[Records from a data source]
══════════

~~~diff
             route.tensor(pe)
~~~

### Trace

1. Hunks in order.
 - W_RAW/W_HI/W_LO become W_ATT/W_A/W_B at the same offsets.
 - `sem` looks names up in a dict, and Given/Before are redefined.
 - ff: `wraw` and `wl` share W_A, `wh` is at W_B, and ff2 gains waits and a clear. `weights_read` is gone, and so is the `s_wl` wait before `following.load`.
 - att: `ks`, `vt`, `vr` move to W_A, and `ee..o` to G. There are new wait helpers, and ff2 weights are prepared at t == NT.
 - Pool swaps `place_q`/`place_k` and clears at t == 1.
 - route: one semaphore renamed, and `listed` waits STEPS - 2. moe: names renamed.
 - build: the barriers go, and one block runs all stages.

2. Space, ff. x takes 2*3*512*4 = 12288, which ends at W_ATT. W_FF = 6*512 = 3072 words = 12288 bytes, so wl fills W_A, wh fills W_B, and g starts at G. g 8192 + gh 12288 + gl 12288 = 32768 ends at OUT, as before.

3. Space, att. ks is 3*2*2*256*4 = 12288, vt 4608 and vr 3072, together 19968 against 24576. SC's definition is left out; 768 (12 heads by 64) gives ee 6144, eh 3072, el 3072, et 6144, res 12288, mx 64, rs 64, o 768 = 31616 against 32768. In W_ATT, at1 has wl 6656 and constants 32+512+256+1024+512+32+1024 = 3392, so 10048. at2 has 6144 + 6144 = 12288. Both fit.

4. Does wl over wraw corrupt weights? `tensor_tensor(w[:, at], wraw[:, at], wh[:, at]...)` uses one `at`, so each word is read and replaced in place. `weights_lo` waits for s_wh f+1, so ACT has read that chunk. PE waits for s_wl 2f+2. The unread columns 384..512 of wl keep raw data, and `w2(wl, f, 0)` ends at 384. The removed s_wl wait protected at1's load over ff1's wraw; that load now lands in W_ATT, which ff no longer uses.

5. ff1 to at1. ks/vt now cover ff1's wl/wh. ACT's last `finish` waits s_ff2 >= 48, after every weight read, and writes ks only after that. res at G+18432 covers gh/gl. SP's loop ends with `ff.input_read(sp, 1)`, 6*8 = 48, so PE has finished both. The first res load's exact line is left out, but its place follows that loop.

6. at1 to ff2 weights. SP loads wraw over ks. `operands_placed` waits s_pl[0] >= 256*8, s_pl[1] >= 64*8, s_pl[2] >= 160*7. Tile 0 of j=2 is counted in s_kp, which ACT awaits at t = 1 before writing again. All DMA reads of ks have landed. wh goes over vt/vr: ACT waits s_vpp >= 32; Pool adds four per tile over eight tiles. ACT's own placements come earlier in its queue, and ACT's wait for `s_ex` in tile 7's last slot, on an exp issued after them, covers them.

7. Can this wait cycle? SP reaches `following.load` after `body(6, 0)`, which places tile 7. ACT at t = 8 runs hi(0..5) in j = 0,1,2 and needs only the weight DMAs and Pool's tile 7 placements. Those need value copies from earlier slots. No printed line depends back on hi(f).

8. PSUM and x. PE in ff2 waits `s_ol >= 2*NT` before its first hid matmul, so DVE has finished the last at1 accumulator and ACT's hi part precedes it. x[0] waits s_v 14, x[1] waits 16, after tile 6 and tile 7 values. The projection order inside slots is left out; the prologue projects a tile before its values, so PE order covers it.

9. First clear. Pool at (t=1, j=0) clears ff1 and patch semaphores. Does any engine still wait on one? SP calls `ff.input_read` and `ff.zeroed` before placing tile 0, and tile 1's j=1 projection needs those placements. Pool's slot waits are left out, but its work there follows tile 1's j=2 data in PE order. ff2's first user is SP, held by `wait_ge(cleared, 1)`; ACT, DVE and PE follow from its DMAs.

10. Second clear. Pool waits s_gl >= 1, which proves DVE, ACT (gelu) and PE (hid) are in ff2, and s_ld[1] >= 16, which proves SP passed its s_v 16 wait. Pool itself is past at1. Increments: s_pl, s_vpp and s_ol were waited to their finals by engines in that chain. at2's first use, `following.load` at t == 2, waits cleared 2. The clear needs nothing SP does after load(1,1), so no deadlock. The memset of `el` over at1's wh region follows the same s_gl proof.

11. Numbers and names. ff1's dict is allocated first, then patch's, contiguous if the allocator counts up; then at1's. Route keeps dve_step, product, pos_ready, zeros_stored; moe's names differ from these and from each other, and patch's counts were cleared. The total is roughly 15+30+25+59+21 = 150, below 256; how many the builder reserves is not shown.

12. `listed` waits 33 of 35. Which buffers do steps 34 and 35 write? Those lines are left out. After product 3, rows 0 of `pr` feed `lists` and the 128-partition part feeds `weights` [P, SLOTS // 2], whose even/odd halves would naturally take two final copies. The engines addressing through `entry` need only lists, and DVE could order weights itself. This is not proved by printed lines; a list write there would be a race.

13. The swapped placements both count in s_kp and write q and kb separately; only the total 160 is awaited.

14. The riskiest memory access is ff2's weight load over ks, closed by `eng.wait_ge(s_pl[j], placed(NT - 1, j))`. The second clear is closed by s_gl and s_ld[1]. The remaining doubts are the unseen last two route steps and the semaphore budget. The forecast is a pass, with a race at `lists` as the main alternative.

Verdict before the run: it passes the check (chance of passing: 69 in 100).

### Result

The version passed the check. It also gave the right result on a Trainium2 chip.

══════════

Going down from the first line of the entries above, restate each line word for word until the line holding "2. Space, ff." is done.

*Answer to this exercise*
~~~diff
             route.tensor(pe)
~~~

### Trace

1. Hunks in order.
 - W_RAW/W_HI/W_LO become W_ATT/W_A/W_B at the same offsets.
 - `sem` looks names up in a dict, and Given/Before are redefined.
 - ff: `wraw` and `wl` share W_A, `wh` is at W_B, and ff2 gains waits and a clear. `weights_read` is gone, and so is the `s_wl` wait before `following.load`.
 - att: `ks`, `vt`, `vr` move to W_A, and `ee..o` to G. There are new wait helpers, and ff2 weights are prepared at t == NT.
 - Pool swaps `place_q`/`place_k` and clears at t == 1.
 - route: one semaphore renamed, and `listed` waits STEPS - 2. moe: names renamed.
 - build: the barriers go, and one block runs all stages.

2. Space, ff. x takes 2*3*512*4 = 12288, which ends at W_ATT. W_FF = 6*512 = 3072 words = 12288 bytes, so wl fills W_A, wh fills W_B, and g starts at G. g 8192 + gh 12288 + gl 12288 = 32768 ends at OUT, as before.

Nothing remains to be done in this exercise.